Arrêt du 28 février 2018  
 
Ire Cour de droit public  
 
Composition 
MM. les Juges fédéraux Merkli, Président, 
Karlen et Chaix. 
Greffière : Mme Kropf. 
 
Participants à la procédure 
 A.________ Ltd, représentée par 
Me Robert Assaël, avocat, 
recourante, 
 
contre  
 
Ministère public de la République et canton de Genève, route de Chancy 6B, 1213
Petit-Lancy. 
 
Objet 
Procédure pénale; séquestre, 
 
recours contre l'arrêt de la Chambre pénale de recours de la Cour de justice de
la République et canton de Genève du 4 septembre 2017 (ACPR/600/2017). 
 
 
Faits :  
 
A.  
 
A.a. Le 15 mai 2001, B.________, citoyen kazakh représenté par C.________ -
horloger - a acquis le capital-action de la société D.________ SA, d'un montant
nominal de 50'000 fr., pour le prix de 3'700'000 francs. L'unique actif de
cette société était alors la parcelle n° 1, sise au chemin X.________ à
V.________; une autorisation définitive de construire un immeuble industriel et
administratif avait été délivrée pour ce bien-fonds, notamment par
l'intermédiaire de l'architecte J.________, auteur des plans.  

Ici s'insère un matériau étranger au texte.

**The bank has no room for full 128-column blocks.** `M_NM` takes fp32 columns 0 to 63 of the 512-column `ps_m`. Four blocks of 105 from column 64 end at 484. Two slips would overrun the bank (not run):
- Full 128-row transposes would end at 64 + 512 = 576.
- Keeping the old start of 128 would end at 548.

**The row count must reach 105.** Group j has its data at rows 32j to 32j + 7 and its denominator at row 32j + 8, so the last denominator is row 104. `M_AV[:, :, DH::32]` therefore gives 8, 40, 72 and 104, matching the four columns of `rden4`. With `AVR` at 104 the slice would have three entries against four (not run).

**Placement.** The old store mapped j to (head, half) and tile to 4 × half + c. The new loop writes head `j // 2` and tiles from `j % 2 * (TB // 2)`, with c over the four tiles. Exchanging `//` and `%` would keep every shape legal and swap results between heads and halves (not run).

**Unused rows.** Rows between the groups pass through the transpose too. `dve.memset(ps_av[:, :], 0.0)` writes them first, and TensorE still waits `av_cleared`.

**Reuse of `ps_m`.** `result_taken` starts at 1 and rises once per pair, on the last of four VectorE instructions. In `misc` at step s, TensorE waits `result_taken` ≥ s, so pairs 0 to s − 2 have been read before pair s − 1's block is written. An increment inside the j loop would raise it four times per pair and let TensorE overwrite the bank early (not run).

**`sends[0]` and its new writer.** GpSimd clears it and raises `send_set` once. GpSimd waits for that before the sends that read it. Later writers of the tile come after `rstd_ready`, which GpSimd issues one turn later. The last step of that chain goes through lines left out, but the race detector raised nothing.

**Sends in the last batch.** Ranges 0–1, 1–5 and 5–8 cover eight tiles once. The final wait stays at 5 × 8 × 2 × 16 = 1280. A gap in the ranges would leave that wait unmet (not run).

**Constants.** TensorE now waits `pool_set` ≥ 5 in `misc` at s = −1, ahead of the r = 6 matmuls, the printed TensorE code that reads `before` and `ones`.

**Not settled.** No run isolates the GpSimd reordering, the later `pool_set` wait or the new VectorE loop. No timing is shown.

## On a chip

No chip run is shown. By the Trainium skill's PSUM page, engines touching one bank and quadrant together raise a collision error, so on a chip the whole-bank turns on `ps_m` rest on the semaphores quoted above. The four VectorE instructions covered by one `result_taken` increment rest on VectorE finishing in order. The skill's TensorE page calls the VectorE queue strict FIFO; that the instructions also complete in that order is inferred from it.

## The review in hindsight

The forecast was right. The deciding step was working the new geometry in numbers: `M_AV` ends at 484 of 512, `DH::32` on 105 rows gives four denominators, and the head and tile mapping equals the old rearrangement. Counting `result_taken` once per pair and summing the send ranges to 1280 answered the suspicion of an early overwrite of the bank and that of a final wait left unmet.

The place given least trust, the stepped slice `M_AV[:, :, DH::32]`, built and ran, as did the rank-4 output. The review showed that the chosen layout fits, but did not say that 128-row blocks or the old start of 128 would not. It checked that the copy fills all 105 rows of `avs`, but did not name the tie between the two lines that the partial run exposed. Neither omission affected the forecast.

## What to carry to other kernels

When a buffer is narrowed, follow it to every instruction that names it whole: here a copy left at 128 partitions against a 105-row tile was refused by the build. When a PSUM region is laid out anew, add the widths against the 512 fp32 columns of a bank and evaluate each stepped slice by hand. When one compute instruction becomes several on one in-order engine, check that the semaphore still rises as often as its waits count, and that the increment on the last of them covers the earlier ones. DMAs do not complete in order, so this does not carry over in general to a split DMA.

 D.________ SA, devenue ensuite également propriétaire de la parcelle n° 2 à la
route Y.________ à V.________, a signé un contrat de bail avec F.________ SA en
septembre 2004 pour deux immeubles situés sur les parcelles n° 1 et n° 2; dans
ce cadre, il a notamment été convenu que la société locataire pourrait procéder
à des modifications du projet initial et à des aménagements intérieurs à sa
convenance, à sa charge d'en assumer les coûts. 
 
A.b. Par convention du 30 août 2006, B.________, représenté par G.________ -
administrateur de D.________ SA - et par E.________ - son homme de confiance à
W.________ - a revendu à C.________ le capital-action de D.________ SA, sa
créance chirographaire inscrite au passif du bilan, tous ses droits
patrimoniaux et sociaux, ainsi que toutes ses créances contre la société pour
le prix de 68'329'565 fr.; ce montant devait être payé (1) 18'329'565 fr. en
mains du notaire en vue de rembourser les prêts hypothécaires et (2) 50
millions de francs au vendeur, au plus tard le 29 décembre 2006, les actions de
la société demeurant nanties auprès de E.________ jusqu'à la complète exécution
par l'acquéreur de ses obligations.  
Au moment de la vente susmentionnée, D.________ SA était propriétaire des
parcelles n° 3, n° 1, n° 2 sur la commune de V.________ et n° 4 sur celle de
W.________ (rue Z.________). Son bilan au 31 décembre 2005 indiquait les
montants suivants : au passif, un compte créancier actionnaire de 29'336'962
fr., une dette hypothécaire de 5'407'500 fr., une première dette sous rubrique
"banque compte construction" de 13'143'888 fr. et une seconde intitulée
"créancier construction en cours" de 2'104'390 fr.; à l'actif, 11'000'000 fr.
pour les immeubles, 9'121'597 fr. pour les terrains, 27'424'772 fr. pour les
constructions en cours et des avoirs en banque de 4'192'865 francs. 
 
A.c. Par actes du 4 et du 15 septembre 2006, D.________ SA a vendu à H.________
SA, pour un montant total de 55'577'000 fr., les parcelles n° 3 (577'000 fr.),
n° 1 (28'000'000 fr.) - y compris les travaux de finition tels que résultant du
cahier des charges signés avec F.________ SA -, n° 4 (11'000'000 fr.) et n° 2
(16'000'000 fr.), comprenant l'immeuble dont la construction venait de débuter.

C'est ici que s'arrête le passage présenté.